駅前の相談窓口で介護と仕事の両立について相談する会社員。

介護休業だけでは離職を防げない 船橋市の日曜相談に見る「両立支援」の使い方

仕事と介護の両立支援は、休みを取るだけでは十分に機能しません。会社で勤務を調整すると同時に、自治体の窓口で介護保険サービスを組み立てて初めて、働き続ける現実的な道筋ができます。
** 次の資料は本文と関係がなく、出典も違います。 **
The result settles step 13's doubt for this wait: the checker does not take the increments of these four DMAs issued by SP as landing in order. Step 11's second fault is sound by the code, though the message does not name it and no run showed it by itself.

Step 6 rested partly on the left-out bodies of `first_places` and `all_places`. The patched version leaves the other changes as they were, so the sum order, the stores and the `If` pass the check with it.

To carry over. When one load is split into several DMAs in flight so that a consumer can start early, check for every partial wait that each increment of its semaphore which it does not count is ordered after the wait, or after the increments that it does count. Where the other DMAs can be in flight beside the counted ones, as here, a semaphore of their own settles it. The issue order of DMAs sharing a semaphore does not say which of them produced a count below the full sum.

千葉県船橋市が2026年度に始めた日曜の出張相談窓口は、その接続を助ける取り組みです。平日に動きにくい会社員が、無料・予約不要で地域包括支援センターの専門職に相談できます。

この記事の要点は次の4つです。

  • 船橋市の相談窓口は月2回、日曜午前に船橋駅前で開設
  • 介護休業は、介護を一人で担う期間ではなく、サービスを整える準備期間
  • 会社には制度の個別周知と利用意向の確認が義務付けられている
  • 実際の使いやすさは、職場の人員体制、収入、地域の介護サービス供給にも左右される
目次

船橋市が日曜午前に介護相談を開いた

今回の特徴は、働く人が窓口へ行ける時間を行政側が用意したことです。

船橋市は、船橋駅前総合窓口センター「フェイス」5階の相談室で、地域包括支援センターの出張相談を実施しています。2026年度は原則として月2回の日曜日、午前9時から正午まで。最終受付は午前11時40分で、料金も予約も必要ありません。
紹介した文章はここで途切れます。